- Coat of arms
- Interactive map of Gmina Stara Biała
- Coordinates (Biała): 52°36′21″N 19°39′9″E﻿ / ﻿52.60583°N 19.65250°E
- Country: Poland
- Voivodeship: Masovian
- County: Płock County
- Seat: Biała

Area
- • Total: 111.12 km^{2} (42.90 sq mi)

Population (2006)
- • Total: 10,040
- • Density: 90.35/km^{2} (234.0/sq mi)
- Time zone: UTC+1 (CET)
- • Summer (DST): UTC+2 (CEST)
- Vehicle registration: WPL
- Website: http://www.starabiala.pl

= Gmina Stara Biała =

Gmina Stara Biała is a rural gmina (administrative district) in Płock County, Masovian Voivodeship, in central Poland. Its seat is the village of Biała, which lies approximately 8 kilometres (5 mi) north-west of Płock and 101 km (63 mi) north-west of Warsaw. The gmina takes its name from the village of Stara Biała.

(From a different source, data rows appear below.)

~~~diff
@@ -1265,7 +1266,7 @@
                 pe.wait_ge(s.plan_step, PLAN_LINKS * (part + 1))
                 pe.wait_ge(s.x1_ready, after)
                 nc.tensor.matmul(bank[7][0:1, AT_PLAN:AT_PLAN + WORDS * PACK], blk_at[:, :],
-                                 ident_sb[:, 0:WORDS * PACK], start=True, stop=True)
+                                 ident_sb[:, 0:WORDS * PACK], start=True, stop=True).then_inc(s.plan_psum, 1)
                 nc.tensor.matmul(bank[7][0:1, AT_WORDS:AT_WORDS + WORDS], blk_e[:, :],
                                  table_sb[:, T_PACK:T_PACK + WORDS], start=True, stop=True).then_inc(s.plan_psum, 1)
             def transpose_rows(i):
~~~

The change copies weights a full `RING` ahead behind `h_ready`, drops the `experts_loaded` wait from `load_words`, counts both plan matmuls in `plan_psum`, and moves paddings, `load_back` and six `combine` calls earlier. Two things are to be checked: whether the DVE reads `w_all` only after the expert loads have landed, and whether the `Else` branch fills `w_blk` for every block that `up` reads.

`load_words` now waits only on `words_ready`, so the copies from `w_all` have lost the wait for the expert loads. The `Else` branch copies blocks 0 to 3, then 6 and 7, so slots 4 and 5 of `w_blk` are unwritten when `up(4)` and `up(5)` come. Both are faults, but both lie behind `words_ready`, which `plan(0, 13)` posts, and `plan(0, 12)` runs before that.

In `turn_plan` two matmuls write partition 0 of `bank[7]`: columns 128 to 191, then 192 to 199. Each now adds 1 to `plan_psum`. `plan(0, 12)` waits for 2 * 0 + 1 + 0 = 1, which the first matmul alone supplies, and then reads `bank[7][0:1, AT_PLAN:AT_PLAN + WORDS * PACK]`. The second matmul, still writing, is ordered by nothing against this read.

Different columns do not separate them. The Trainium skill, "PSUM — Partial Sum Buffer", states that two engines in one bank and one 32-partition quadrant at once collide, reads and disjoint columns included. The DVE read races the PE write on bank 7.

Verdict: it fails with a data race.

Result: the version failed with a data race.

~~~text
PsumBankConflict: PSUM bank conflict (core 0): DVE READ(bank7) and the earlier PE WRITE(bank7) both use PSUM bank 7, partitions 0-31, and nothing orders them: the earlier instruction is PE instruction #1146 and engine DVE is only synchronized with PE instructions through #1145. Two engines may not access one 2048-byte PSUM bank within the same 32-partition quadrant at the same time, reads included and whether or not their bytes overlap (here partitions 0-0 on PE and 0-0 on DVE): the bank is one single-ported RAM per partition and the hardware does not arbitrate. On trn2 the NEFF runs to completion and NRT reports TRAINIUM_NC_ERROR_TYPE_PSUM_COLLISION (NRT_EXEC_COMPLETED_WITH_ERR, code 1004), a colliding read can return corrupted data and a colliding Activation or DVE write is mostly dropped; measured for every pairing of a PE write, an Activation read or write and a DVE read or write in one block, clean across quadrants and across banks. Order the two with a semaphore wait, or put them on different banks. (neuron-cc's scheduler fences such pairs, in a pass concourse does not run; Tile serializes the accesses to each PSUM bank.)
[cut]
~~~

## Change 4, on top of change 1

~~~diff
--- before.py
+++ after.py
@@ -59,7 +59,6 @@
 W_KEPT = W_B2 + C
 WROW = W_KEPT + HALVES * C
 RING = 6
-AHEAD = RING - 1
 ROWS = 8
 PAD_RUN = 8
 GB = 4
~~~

The gmina covers an area of 111.12 km2, and as of 2006 its total population was 10,040.

The gmina contains part of the protected area called Brudzeń Landscape Park.

==Villages==
Gmina Stara Biała contains the villages and settlements of Biała, Bronowo Kmiece, Bronowo-Zalesie, Brwilno, Dziarnowo, Kamionki, Kobierniki, Kowalewko, Kruszczewo, Ludwikowo, Mańkowo, Maszewo, Maszewo Duże, Miłodróż, Nowa Biała, Nowe Bronowo, Nowe Draganie, Nowe Proboszczewice, Nowe Trzepowo, Ogorzelice, Srebrna, Stara Biała, Stare Draganie, Stare Proboszczewice, Trzebuń, Ulaszewo, Włoczewo and Wyszyna.

==Neighbouring gminas==
Gmina Stara Biała is bordered by the city of Płock and by the gminas of Bielsk, Brudzeń Duży, Gozdowo, Nowy Duninów and Radzanowo.